Key	Type	Required?	Description
`speech_understanding`	object	Yes	Container for speech understanding requests.
`speech_understanding.request`	object	Yes	The understanding request configuration.
`speech_understanding.request.translation`	object	Yes	Translation configuration.
`translation.target_languages`	array	Yes	Array of language codes to translate the transcript into. See the supported languages table for available language codes.
`translation.formal`	boolean	No	Whether to use formal language in translations. Defaults to `false`. When `true`, uses formal pronouns and grammatical forms.
`translation.match_original_utterance`	boolean	No	Whether to include translated texts for each utterance. Defaults to `false`. When `true`, returns a `translated_texts` key within each utterance in the `utterances` array. Requires `speaker_labels` to be set to `true` in the request.

Response

The Translation API returns your original transcript response with an additional translated_texts key containing the translations. When match_original_utterance is enabled with speaker_labels, each utterance in the utterances array will also include its own translated_texts key.

1 {
2   "id": "735d90b6-2e8b-4748-b75d-d02b78eb7811",
3   "status": "completed",
4   "text": "Smoke from hundreds of wildfires in Canada is triggering air quality alerts throughout the US...",
5   "translated_texts": {
6     "es": "El humo de cientos de incendios forestales en Canadá está provocando alertas de calidad del aire en todo Estados Unidos...",
7     "de": "Rauch von Hunderten von Waldbränden in Kanada löst in den gesamten USA Luftqualitätswarnungen aus..."
8   },
9   "speech_understanding": {
10     "request": {
11       "translation": {
12         "formal": true,
13         "target_languages": ["es", "de"]
14       }
15     },
16     "response": {
17       "translation": {
18         "status": "success"
19       }
20     }
21   }
22 }

Key	Type	Description
`translated_texts`	object	An object containing the translated texts, where each key is a language code and each value is the full translated transcript text.
`utterances[].translated_texts`	object	(When `match_original_utterance` is `true`) An object containing the translations for this specific utterance, with language codes as keys.
`speech_understanding`	object	Container for speech understanding request and response information.
`speech_understanding.request`	object	The original translation request configuration that was submitted.
`speech_understanding.request.translation`	object	The translation parameters that were used.
`speech_understanding.response`	object	The response information from the translation process.
`speech_understanding.response.translation`	object	Status information about the translation.
`speech_understanding.response.translation.status`	string	The status of the translation. Will be `"success"` when translation completes successfully.
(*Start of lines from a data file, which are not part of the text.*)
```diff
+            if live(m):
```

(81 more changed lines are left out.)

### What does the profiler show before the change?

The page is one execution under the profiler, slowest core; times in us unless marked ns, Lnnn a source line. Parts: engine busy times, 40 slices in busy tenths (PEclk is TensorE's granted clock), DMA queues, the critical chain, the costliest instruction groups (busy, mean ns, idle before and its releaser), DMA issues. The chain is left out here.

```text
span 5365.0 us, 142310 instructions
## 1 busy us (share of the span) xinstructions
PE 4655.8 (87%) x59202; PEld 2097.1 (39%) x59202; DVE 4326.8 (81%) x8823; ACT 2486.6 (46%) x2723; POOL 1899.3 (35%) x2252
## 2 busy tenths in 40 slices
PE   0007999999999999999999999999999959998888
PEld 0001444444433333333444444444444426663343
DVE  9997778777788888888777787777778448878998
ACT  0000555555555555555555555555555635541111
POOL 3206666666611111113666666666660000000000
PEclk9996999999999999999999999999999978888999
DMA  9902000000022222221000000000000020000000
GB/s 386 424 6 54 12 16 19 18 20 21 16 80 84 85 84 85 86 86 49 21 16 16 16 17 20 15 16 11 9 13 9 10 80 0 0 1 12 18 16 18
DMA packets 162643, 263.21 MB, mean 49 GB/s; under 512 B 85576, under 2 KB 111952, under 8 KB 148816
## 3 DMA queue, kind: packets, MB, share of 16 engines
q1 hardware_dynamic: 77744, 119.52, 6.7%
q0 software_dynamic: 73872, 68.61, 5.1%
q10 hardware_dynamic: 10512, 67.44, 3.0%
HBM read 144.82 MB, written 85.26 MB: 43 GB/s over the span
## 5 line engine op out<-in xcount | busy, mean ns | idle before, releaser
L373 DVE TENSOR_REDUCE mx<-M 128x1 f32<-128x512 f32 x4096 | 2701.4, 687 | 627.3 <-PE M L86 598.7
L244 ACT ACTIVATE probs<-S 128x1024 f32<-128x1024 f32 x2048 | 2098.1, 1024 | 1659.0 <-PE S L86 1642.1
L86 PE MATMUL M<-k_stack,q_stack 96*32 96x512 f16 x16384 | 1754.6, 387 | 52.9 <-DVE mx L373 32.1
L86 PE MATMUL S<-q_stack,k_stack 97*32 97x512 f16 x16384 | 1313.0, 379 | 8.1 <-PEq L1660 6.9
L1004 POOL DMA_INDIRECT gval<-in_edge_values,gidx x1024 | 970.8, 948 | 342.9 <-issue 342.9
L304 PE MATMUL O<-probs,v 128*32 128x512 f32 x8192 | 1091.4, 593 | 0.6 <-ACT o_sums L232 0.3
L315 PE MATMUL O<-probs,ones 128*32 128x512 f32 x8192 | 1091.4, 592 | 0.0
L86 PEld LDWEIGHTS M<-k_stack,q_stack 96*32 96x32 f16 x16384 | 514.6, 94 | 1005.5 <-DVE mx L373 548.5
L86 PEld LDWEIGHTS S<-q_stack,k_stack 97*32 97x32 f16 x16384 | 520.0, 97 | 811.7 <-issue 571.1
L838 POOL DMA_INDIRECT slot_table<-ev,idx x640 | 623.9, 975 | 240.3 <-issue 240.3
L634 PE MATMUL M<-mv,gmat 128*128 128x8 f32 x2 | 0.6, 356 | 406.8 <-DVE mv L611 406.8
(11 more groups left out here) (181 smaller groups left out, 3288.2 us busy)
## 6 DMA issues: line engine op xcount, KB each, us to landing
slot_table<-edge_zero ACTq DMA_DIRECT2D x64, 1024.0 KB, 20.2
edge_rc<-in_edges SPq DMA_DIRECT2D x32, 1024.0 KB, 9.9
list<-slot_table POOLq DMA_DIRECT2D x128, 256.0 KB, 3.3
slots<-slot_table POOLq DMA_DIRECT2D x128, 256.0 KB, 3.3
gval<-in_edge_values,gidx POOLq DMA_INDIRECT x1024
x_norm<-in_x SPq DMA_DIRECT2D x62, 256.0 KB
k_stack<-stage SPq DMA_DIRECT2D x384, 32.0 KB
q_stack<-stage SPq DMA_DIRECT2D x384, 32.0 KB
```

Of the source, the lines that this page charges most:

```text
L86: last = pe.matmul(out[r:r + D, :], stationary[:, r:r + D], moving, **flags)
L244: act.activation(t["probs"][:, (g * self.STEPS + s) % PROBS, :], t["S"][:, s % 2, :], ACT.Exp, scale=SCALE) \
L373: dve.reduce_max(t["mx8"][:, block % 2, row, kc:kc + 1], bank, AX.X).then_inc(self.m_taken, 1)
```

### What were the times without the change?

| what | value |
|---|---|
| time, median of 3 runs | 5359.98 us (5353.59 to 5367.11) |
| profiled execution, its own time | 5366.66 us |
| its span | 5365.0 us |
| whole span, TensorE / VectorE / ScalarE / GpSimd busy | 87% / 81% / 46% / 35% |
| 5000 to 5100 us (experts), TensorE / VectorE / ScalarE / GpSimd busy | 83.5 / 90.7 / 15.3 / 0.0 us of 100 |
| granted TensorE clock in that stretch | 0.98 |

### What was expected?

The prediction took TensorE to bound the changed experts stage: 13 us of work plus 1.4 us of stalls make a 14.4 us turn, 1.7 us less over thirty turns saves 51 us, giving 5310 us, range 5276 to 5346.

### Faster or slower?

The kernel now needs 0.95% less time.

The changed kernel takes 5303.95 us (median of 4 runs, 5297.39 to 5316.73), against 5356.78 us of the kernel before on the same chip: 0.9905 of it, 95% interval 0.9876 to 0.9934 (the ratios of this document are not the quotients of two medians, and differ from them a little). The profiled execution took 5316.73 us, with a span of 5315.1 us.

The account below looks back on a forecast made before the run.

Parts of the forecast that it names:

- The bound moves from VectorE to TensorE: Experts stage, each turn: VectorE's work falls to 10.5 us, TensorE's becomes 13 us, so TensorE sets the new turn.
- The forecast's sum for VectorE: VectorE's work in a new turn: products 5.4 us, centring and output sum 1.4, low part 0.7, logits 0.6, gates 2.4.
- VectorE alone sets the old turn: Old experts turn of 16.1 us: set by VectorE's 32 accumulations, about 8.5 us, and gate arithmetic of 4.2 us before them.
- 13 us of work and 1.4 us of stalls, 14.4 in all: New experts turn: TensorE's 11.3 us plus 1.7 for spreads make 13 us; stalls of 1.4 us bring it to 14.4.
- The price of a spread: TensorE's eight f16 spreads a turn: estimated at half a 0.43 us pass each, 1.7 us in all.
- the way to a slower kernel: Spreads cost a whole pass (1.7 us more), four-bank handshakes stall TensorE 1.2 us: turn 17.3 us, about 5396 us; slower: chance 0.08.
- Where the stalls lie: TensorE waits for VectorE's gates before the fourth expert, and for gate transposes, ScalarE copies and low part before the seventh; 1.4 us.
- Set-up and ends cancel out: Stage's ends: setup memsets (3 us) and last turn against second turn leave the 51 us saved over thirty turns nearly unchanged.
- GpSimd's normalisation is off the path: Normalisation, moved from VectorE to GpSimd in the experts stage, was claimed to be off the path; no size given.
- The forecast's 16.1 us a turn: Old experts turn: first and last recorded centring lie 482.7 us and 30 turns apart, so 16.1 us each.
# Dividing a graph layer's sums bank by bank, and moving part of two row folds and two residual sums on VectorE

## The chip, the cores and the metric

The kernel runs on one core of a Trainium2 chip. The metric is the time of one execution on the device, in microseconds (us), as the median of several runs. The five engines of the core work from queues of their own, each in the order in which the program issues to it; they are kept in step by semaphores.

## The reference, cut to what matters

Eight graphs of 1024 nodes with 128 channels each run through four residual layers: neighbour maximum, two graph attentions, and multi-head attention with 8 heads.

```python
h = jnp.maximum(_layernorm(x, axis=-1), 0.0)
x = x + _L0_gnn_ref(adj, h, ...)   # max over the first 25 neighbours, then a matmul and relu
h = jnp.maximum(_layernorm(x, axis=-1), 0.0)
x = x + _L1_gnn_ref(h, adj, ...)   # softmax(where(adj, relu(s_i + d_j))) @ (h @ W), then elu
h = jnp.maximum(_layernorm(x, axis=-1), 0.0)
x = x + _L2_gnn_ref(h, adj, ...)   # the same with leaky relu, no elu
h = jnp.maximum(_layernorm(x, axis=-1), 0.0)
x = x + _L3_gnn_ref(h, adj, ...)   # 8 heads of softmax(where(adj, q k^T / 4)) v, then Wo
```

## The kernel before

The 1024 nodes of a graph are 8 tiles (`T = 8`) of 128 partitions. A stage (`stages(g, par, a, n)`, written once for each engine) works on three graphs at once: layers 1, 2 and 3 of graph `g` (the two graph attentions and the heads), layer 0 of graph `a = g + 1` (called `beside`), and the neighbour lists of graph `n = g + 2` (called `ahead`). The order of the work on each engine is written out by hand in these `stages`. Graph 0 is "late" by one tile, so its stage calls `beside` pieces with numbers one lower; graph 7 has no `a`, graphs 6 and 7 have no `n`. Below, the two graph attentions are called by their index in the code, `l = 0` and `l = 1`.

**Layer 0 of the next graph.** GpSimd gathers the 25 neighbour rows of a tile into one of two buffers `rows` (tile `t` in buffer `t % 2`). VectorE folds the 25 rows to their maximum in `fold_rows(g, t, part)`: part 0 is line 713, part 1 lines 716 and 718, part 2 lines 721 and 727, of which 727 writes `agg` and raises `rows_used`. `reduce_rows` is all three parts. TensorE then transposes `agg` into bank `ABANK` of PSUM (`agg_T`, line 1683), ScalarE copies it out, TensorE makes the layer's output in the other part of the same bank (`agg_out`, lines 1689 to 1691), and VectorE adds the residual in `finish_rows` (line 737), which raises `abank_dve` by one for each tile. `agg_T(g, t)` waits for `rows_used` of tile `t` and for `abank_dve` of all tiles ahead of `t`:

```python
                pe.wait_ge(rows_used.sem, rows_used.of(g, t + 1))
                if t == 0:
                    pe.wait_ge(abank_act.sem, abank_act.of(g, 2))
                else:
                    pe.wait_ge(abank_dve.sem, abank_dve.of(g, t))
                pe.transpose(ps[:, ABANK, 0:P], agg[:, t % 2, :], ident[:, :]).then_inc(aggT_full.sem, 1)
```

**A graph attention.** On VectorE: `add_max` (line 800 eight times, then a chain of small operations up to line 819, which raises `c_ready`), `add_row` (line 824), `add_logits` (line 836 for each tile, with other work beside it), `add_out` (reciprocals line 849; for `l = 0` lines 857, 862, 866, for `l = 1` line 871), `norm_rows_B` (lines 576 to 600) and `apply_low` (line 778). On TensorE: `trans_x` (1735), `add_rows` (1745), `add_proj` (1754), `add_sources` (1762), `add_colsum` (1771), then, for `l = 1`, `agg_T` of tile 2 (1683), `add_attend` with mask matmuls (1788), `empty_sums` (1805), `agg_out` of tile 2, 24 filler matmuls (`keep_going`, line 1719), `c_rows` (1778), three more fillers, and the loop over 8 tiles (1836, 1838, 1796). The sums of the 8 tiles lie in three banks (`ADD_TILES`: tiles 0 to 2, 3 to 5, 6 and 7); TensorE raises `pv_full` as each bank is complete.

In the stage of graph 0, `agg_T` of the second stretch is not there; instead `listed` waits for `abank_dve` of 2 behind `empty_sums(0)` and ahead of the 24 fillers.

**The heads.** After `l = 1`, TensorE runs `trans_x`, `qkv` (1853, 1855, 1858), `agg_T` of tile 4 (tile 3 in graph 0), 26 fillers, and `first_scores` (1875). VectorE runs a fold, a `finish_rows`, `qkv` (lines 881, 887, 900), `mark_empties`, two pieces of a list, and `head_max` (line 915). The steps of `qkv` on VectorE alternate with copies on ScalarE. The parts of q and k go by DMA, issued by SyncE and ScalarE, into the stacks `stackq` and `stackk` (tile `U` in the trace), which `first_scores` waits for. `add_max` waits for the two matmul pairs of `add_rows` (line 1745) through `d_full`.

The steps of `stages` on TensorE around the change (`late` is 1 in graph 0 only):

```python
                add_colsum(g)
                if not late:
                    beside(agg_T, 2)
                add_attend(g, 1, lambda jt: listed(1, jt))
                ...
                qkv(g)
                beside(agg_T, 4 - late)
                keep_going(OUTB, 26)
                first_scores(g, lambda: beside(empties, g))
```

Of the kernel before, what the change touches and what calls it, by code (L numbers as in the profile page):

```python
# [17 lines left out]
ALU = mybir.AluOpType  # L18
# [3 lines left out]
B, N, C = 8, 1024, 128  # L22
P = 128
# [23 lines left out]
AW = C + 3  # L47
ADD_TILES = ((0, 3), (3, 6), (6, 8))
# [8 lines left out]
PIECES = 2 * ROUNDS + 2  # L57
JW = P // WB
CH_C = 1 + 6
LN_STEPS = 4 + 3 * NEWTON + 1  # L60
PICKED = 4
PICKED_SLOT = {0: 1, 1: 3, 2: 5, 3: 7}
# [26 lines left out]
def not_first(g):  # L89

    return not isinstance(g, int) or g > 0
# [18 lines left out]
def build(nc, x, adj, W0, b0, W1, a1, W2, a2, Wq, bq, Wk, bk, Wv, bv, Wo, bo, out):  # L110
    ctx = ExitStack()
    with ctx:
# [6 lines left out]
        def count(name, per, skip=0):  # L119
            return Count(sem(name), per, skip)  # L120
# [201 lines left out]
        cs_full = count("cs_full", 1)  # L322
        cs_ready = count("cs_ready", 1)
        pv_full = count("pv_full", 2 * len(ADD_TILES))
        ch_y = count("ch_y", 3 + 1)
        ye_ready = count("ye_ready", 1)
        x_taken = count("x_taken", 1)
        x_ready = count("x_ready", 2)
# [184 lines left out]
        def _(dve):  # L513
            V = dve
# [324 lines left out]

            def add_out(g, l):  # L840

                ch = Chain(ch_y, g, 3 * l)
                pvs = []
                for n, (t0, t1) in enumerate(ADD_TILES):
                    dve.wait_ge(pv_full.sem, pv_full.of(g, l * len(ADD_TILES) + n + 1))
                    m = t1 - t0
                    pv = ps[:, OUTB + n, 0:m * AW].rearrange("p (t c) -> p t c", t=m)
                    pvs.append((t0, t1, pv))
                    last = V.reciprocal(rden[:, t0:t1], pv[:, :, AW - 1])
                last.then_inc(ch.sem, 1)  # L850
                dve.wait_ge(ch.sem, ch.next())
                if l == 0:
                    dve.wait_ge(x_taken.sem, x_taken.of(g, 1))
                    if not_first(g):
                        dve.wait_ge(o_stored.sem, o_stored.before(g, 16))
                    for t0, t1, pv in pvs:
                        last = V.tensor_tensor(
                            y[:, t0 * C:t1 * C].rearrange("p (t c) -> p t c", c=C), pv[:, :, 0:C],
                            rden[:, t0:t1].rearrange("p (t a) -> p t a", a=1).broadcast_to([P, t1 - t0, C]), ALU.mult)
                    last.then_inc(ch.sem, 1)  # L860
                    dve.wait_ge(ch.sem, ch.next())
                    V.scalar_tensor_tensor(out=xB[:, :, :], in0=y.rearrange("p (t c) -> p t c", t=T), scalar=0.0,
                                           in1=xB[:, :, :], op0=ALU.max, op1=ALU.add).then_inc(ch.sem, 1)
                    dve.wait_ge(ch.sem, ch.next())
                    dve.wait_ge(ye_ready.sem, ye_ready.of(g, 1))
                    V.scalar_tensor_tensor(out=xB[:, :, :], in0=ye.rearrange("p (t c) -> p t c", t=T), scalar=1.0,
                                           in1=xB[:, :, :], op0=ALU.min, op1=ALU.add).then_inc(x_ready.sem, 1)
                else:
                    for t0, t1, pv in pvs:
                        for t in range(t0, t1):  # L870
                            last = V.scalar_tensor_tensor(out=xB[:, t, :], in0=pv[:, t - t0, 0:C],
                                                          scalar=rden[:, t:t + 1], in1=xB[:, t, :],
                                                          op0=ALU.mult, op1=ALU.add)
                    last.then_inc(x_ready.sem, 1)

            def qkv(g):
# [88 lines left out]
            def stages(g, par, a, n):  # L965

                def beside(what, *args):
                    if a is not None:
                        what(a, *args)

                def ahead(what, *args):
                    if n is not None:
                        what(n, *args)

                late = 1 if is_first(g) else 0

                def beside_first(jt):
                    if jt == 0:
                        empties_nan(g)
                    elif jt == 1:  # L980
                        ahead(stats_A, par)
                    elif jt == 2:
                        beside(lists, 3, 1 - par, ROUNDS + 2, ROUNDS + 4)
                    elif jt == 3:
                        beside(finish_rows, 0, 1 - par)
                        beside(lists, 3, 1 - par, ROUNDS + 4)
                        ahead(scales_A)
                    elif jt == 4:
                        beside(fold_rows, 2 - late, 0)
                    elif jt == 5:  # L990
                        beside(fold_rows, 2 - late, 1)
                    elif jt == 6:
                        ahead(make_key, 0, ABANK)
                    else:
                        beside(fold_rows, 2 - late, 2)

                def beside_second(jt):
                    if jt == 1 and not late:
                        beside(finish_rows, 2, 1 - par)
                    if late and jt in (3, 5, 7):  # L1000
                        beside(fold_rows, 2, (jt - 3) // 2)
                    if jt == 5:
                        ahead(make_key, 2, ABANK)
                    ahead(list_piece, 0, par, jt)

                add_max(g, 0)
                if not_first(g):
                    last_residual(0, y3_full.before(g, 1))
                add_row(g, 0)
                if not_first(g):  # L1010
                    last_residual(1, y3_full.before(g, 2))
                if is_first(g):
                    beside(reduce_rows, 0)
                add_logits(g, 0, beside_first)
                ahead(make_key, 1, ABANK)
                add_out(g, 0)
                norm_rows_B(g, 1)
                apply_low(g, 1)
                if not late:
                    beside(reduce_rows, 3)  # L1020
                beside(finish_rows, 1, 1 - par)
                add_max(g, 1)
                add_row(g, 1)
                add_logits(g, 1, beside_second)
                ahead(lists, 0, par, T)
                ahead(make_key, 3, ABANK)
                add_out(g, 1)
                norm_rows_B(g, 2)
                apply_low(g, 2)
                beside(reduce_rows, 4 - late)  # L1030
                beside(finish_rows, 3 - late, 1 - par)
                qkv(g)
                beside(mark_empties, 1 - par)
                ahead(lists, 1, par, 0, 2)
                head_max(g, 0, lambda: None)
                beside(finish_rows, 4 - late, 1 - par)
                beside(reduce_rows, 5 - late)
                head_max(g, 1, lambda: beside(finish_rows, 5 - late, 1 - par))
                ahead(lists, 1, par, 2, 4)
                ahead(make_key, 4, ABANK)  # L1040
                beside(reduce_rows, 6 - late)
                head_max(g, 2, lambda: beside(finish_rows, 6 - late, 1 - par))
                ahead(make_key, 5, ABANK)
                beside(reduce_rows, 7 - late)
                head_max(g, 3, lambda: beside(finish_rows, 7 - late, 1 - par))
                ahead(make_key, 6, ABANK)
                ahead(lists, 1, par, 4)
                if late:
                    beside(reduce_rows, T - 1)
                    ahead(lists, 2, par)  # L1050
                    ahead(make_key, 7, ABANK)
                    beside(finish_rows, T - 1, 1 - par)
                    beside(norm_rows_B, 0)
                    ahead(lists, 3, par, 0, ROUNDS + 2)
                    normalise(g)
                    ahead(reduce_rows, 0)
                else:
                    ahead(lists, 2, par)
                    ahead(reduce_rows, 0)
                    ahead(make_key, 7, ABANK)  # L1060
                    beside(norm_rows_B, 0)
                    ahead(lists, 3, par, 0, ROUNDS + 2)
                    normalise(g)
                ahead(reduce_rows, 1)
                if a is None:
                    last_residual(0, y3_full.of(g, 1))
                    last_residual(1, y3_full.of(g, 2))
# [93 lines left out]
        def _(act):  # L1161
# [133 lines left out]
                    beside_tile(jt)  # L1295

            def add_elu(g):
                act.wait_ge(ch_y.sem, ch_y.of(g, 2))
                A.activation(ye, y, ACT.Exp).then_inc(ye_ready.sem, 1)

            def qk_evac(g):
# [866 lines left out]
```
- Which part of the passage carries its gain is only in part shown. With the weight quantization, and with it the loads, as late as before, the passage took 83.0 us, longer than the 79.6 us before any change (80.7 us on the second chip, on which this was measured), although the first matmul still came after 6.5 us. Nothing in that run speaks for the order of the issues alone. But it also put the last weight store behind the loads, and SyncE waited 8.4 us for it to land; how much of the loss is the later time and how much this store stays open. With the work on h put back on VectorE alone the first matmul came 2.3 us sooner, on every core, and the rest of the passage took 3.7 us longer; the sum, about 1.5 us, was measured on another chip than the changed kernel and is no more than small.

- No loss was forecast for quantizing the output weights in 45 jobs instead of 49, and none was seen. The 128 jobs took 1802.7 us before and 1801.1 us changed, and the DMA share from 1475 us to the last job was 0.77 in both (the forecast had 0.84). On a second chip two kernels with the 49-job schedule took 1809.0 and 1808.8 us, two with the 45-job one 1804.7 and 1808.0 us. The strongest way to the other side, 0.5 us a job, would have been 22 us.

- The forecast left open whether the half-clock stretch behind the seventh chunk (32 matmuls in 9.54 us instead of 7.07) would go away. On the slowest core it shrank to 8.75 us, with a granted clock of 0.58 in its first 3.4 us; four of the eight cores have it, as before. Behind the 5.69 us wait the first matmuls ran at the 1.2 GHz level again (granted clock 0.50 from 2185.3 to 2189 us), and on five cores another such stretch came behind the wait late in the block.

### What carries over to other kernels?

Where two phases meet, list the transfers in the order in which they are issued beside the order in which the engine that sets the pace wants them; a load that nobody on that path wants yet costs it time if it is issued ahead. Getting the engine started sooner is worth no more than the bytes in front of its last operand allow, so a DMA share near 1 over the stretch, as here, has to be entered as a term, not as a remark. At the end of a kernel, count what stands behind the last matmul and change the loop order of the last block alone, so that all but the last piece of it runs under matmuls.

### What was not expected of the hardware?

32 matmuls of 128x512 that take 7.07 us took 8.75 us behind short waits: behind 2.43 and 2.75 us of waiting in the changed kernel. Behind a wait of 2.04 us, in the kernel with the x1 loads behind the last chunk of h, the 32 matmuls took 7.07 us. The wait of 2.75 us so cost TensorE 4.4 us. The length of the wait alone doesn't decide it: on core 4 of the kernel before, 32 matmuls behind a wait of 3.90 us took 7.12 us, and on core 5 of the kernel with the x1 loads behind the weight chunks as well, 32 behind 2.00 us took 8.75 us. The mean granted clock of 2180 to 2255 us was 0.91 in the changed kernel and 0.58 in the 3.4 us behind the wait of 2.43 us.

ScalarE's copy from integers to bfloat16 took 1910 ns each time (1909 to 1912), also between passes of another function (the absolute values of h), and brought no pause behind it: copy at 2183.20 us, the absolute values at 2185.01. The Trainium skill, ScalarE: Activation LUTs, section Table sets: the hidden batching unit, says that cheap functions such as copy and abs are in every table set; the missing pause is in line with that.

Key differences from standard transcription

Field	Standard Transcription	With Translation
`translated_texts`	Not present	Object with language codes as keys and translated texts as values
`speech_understanding`	Not present	Object containing the translation request and response details

All other fields from the original transcript (text, words, utterances, confidence, etc.) remain unchanged.